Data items
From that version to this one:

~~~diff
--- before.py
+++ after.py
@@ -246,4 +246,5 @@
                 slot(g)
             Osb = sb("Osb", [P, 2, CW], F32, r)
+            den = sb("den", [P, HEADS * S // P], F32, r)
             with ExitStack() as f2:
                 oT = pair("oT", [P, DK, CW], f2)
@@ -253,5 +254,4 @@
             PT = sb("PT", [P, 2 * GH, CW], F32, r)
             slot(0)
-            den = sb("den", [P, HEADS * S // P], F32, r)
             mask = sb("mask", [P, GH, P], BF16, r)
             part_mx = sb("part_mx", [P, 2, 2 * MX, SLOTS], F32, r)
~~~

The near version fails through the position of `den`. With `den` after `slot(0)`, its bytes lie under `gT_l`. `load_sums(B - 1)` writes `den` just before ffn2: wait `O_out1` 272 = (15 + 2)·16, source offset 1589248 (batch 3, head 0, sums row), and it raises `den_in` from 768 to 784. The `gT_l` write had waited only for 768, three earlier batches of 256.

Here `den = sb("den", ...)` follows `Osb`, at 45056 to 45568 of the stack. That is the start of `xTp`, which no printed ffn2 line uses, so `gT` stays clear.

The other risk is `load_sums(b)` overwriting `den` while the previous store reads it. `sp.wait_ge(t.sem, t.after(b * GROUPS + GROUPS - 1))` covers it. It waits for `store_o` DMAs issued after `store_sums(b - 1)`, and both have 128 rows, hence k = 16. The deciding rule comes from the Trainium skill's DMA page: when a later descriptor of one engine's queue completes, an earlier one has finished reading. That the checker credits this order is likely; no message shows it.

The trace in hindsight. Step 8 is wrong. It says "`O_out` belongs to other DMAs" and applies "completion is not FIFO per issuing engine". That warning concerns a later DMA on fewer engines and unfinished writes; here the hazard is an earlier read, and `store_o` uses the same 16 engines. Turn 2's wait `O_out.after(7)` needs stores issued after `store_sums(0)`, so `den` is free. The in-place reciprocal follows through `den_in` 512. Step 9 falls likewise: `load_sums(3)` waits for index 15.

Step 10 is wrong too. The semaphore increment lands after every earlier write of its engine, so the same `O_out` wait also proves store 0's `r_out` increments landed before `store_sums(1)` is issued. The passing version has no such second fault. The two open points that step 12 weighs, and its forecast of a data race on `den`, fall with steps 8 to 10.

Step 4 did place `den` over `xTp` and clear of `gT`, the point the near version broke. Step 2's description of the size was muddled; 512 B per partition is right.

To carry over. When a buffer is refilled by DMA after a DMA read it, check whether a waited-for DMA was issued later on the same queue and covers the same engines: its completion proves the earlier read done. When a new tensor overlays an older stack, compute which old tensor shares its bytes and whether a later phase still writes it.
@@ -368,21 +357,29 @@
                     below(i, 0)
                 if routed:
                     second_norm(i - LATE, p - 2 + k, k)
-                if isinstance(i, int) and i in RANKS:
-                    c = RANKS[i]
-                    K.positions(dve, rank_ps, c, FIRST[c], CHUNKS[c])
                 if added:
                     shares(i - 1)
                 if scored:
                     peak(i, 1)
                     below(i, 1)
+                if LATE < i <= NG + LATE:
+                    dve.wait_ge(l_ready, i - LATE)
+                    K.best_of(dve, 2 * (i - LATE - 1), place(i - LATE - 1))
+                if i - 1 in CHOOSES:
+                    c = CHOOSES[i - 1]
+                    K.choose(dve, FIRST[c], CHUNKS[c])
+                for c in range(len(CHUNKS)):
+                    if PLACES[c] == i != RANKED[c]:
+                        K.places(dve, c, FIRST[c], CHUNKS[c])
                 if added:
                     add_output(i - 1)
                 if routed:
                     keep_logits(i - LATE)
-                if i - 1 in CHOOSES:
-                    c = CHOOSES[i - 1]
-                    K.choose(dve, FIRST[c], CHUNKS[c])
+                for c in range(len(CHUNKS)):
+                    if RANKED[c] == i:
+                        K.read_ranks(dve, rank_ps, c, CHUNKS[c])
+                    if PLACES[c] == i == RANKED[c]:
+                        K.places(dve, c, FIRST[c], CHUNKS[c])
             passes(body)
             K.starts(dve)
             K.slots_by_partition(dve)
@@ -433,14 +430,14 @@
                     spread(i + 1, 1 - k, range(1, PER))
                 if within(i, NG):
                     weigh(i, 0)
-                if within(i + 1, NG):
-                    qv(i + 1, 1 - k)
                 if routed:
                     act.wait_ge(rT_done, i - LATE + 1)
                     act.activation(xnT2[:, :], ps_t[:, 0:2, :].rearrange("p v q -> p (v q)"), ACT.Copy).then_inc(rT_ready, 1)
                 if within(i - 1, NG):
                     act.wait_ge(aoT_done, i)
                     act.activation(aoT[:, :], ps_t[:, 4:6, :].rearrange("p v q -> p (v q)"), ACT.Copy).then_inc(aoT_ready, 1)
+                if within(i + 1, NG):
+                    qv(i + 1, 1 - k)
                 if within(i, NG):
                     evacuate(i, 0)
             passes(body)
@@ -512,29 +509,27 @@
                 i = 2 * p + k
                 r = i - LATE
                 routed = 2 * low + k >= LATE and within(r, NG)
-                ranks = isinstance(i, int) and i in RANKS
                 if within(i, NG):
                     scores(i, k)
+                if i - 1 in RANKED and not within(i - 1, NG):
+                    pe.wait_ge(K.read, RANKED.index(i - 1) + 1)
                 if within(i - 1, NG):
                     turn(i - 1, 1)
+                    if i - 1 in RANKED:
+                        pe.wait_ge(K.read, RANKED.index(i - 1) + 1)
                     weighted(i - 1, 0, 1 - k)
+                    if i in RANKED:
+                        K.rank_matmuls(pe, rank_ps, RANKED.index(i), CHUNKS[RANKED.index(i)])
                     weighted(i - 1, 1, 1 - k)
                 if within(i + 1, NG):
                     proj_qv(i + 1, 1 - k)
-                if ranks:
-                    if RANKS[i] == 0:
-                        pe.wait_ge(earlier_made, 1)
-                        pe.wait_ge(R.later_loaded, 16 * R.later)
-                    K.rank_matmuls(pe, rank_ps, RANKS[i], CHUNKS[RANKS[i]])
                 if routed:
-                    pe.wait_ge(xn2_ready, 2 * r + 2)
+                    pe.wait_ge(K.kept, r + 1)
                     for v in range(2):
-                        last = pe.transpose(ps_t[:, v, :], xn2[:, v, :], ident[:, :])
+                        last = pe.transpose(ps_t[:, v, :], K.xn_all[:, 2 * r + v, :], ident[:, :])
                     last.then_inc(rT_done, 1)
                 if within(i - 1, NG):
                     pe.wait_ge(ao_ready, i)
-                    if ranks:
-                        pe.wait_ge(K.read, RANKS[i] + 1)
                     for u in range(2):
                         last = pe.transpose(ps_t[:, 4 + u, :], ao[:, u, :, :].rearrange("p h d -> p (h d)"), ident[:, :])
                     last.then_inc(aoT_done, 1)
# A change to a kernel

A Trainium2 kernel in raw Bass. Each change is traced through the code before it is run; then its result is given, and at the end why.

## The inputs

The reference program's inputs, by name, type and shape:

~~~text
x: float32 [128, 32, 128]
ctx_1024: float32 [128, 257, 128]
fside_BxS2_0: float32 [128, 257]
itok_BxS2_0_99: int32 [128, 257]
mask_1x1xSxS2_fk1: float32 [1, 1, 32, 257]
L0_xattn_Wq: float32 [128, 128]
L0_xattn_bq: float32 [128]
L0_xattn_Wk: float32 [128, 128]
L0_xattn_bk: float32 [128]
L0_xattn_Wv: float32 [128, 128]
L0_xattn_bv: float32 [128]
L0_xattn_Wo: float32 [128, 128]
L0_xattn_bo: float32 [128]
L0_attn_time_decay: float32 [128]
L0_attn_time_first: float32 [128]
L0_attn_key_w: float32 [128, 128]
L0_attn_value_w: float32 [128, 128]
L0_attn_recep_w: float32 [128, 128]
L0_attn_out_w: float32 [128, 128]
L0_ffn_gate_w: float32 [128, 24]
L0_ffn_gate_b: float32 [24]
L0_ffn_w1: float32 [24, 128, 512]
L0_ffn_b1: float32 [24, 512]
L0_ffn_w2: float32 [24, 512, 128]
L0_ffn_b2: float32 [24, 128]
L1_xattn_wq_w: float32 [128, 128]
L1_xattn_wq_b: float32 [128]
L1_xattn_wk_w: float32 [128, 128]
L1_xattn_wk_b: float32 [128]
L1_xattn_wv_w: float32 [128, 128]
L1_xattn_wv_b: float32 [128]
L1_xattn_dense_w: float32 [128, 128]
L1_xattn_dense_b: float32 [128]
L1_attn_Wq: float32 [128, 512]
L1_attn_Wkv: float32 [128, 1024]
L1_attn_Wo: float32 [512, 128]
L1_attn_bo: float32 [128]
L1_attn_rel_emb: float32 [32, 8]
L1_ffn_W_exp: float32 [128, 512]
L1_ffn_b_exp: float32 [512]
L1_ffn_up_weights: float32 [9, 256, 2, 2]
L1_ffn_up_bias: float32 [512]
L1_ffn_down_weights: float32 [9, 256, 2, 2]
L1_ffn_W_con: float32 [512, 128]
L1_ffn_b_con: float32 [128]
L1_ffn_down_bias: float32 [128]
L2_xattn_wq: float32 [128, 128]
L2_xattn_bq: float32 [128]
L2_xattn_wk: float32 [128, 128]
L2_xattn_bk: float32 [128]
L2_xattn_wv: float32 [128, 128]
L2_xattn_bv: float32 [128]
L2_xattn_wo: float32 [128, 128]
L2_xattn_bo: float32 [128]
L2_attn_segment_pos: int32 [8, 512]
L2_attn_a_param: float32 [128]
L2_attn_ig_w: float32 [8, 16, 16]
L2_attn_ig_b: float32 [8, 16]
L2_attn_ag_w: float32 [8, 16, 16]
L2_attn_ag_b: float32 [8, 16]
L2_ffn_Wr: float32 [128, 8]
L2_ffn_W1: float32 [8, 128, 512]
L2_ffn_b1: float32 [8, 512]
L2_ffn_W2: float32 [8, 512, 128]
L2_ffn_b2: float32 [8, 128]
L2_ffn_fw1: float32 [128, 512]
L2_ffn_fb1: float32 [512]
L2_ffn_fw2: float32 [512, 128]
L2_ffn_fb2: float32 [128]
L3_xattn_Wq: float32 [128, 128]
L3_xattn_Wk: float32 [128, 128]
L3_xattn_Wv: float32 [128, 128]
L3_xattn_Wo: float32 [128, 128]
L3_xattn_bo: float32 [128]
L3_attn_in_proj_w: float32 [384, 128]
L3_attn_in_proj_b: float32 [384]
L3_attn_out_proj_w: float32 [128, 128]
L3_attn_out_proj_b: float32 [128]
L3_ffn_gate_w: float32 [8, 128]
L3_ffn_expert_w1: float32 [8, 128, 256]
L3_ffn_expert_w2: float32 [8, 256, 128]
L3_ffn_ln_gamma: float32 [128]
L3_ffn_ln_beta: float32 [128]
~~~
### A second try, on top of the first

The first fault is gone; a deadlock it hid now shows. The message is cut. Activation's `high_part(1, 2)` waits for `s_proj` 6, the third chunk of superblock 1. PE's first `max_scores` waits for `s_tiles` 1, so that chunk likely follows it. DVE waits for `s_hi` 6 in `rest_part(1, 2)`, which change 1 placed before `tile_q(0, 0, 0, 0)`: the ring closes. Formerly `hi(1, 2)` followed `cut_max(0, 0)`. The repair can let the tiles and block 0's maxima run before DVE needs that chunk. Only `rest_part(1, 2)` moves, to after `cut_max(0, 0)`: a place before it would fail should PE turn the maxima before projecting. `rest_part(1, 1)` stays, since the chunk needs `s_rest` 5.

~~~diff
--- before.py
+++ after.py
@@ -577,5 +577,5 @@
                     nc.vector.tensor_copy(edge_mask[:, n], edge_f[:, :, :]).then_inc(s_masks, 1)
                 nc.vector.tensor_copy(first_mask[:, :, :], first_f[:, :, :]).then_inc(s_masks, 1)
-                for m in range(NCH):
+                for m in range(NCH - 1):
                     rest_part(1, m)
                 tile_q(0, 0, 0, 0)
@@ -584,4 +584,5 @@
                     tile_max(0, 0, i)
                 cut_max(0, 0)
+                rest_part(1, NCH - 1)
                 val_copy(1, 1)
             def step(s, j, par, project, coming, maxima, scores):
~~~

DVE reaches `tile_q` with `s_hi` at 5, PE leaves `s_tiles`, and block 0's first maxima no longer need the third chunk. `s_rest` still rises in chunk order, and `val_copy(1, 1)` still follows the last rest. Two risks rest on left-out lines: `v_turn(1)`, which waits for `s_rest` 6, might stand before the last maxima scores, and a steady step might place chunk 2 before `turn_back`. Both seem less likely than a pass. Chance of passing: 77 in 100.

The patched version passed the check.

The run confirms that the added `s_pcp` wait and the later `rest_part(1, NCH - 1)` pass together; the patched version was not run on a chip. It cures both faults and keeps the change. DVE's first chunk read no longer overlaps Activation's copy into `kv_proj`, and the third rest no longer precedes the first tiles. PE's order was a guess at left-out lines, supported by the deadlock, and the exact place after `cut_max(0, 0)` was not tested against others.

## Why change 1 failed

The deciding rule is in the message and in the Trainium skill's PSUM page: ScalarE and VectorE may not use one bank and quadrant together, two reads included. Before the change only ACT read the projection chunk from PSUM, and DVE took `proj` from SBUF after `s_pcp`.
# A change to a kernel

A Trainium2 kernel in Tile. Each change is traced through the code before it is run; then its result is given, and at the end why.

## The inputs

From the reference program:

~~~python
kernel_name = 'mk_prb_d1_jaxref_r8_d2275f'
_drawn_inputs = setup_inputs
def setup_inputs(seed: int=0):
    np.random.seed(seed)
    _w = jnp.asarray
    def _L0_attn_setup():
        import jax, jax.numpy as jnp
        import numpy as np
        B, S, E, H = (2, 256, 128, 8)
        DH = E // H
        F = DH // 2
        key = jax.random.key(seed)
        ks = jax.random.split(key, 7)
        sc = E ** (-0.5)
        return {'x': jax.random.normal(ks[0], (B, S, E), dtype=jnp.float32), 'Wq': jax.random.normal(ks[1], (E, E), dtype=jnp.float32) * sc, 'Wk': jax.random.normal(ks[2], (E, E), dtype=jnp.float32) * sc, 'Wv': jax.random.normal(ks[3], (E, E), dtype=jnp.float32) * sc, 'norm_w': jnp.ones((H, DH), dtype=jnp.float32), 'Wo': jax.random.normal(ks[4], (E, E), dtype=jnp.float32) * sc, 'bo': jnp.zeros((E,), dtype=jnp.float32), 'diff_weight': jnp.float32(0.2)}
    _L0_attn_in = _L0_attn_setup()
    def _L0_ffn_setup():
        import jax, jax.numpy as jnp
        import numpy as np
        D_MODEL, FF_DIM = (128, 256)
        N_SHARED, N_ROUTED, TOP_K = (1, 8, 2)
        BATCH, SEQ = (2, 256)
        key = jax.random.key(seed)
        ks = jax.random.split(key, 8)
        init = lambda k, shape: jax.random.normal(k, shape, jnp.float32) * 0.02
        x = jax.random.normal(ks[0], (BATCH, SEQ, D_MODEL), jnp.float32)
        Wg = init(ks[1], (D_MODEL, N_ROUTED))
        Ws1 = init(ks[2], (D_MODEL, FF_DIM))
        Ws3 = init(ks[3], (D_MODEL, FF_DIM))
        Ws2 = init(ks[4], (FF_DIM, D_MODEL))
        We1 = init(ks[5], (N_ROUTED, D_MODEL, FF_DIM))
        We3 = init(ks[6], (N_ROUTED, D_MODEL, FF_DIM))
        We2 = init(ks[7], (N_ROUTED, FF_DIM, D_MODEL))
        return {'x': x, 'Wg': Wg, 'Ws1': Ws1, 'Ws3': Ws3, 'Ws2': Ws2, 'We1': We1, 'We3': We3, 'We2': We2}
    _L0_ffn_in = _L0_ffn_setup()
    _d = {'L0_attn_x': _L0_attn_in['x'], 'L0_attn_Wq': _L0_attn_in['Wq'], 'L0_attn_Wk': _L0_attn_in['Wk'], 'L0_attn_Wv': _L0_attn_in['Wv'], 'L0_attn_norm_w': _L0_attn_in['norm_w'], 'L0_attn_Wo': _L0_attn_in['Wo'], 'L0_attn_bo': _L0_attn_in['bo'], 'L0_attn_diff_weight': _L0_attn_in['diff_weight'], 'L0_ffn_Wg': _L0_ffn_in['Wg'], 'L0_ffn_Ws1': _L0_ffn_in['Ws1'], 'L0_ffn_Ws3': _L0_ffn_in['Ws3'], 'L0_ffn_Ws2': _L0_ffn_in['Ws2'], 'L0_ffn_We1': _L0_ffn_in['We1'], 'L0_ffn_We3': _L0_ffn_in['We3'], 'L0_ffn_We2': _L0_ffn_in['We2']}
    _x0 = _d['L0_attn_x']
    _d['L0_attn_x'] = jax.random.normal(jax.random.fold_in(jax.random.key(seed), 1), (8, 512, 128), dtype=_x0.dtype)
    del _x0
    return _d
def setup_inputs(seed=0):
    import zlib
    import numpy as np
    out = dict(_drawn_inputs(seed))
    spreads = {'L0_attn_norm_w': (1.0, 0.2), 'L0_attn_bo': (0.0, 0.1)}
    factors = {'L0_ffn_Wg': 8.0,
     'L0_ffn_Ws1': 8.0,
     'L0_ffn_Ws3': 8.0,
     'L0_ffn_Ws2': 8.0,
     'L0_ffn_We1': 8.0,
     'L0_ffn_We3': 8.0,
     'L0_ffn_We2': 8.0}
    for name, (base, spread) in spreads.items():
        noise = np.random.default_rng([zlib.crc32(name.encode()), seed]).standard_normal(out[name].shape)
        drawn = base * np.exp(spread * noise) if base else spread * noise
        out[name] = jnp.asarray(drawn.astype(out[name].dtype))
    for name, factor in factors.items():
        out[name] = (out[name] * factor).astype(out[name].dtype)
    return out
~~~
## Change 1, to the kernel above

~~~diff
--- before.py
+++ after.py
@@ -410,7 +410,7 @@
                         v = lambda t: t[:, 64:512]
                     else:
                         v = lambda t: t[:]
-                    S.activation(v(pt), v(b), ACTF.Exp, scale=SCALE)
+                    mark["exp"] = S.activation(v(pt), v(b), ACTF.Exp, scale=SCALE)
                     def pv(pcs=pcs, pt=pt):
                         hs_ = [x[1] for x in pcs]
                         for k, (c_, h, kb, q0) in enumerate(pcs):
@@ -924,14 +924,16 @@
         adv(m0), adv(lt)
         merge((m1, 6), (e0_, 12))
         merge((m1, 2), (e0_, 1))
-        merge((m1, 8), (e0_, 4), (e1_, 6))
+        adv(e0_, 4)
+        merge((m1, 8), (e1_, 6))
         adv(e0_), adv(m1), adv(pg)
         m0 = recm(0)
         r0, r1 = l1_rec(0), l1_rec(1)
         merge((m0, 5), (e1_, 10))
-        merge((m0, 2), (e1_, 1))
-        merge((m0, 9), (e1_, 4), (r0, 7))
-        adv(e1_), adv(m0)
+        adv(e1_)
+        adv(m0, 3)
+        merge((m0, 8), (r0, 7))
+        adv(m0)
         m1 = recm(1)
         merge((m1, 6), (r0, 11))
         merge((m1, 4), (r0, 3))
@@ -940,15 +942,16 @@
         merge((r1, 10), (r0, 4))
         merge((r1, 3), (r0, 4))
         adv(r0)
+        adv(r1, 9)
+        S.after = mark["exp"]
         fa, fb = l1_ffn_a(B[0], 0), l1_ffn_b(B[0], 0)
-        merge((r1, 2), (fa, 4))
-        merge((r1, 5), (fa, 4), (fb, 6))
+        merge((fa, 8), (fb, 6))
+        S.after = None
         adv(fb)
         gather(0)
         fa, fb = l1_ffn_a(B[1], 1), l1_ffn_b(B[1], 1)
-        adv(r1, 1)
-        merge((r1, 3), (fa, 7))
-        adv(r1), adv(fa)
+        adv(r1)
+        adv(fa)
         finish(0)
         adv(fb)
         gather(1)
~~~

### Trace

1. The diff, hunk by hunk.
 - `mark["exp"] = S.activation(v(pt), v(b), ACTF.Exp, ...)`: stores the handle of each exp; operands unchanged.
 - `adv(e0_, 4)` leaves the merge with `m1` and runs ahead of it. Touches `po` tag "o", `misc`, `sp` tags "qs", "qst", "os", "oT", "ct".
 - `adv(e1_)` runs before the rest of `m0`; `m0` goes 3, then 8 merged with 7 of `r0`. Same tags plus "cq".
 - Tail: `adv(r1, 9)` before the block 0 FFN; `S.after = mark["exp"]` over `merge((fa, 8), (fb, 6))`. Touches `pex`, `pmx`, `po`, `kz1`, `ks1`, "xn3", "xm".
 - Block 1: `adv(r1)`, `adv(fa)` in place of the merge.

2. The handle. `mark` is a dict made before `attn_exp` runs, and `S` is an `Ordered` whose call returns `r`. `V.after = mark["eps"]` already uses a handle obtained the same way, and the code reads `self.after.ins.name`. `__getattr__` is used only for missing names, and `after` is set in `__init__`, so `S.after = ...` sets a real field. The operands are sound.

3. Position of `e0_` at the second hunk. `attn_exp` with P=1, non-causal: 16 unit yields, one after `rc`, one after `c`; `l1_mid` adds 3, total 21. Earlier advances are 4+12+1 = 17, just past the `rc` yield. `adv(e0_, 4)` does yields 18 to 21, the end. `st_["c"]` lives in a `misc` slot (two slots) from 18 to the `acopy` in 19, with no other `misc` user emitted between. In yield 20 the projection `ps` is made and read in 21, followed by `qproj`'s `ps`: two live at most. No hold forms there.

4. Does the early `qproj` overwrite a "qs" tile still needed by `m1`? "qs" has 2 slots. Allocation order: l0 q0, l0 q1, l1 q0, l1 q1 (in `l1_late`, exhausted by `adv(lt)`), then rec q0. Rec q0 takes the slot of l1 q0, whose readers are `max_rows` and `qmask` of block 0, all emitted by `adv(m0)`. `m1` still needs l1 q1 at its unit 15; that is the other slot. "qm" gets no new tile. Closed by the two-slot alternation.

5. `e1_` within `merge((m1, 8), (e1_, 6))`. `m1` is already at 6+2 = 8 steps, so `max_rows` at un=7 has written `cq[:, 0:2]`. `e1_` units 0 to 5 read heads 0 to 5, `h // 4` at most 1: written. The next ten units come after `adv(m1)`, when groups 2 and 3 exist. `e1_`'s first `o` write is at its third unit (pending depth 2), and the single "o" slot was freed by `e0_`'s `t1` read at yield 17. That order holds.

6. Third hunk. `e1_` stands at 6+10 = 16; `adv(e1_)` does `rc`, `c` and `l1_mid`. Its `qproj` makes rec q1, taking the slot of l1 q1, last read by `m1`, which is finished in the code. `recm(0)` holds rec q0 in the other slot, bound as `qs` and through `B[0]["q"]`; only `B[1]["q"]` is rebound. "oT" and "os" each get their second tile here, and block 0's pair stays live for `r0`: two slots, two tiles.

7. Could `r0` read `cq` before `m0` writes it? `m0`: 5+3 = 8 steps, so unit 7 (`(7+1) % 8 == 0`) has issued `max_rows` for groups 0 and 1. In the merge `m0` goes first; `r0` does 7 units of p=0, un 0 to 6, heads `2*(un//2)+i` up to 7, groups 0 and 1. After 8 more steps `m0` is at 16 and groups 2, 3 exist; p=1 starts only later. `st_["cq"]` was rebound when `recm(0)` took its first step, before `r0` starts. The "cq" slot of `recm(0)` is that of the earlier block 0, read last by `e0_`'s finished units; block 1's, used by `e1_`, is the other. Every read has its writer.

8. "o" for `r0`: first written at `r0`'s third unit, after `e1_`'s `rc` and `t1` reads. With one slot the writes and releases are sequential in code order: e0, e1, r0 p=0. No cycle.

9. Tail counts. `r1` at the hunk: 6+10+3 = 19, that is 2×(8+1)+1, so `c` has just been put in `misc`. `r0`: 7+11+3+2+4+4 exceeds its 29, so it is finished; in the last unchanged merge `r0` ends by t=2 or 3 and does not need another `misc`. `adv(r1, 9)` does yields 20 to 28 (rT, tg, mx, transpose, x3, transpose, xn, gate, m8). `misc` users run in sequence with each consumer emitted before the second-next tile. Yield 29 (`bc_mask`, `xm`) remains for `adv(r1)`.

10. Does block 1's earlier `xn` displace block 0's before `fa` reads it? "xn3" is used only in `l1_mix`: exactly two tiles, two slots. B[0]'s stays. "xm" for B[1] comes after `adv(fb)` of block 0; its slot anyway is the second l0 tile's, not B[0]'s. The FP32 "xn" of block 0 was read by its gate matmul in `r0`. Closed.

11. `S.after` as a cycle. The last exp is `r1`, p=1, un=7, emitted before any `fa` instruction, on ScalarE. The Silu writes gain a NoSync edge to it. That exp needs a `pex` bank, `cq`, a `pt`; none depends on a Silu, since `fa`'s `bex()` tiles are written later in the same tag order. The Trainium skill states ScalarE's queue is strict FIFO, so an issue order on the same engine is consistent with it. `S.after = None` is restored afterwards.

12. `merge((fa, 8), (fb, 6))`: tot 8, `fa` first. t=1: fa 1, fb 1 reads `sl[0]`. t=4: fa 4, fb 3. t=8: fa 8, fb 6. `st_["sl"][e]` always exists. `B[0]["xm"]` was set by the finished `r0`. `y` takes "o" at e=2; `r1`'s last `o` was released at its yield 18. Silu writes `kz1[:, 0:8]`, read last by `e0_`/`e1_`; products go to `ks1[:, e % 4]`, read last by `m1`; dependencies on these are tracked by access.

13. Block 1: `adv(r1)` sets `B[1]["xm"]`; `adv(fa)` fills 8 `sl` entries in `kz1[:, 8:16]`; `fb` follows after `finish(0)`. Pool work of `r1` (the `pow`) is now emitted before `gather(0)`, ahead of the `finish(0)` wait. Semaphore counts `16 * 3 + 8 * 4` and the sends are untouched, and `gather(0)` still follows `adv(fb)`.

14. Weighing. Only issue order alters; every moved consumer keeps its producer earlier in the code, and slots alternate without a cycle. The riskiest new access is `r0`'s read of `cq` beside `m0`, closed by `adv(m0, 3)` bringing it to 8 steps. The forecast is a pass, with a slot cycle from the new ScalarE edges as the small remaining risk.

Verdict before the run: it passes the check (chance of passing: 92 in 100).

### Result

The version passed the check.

WHAT IS BEING ASKED: If a line falls between the first line of the entries and the line containing "at 45056 to", or is one of those two, restate it word for word; leave all other lines out.

PROBLEM SOLUTION:
From that version to this one:

~~~diff
--- before.py
+++ after.py
@@ -246,4 +246,5 @@
                 slot(g)
             Osb = sb("Osb", [P, 2, CW], F32, r)
+            den = sb("den", [P, HEADS * S // P], F32, r)
             with ExitStack() as f2:
                 oT = pair("oT", [P, DK, CW], f2)
@@ -253,5 +254,4 @@
             PT = sb("PT", [P, 2 * GH, CW], F32, r)
             slot(0)
-            den = sb("den", [P, HEADS * S // P], F32, r)
             mask = sb("mask", [P, GH, P], BF16, r)
             part_mx = sb("part_mx", [P, 2, 2 * MX, SLOTS], F32, r)
~~~

The near version fails through the position of `den`. With `den` after `slot(0)`, its bytes lie under `gT_l`. `load_sums(B - 1)` writes `den` just before ffn2: wait `O_out1` 272 = (15 + 2)·16, source offset 1589248 (batch 3, head 0, sums row), and it raises `den_in` from 768 to 784. The `gT_l` write had waited only for 768, three earlier batches of 256.

Here `den = sb("den", ...)` follows `Osb`, at 45056 to 45568 of the stack. That is the start of `xTp`, which no printed ffn2 line uses, so `gT` stays clear.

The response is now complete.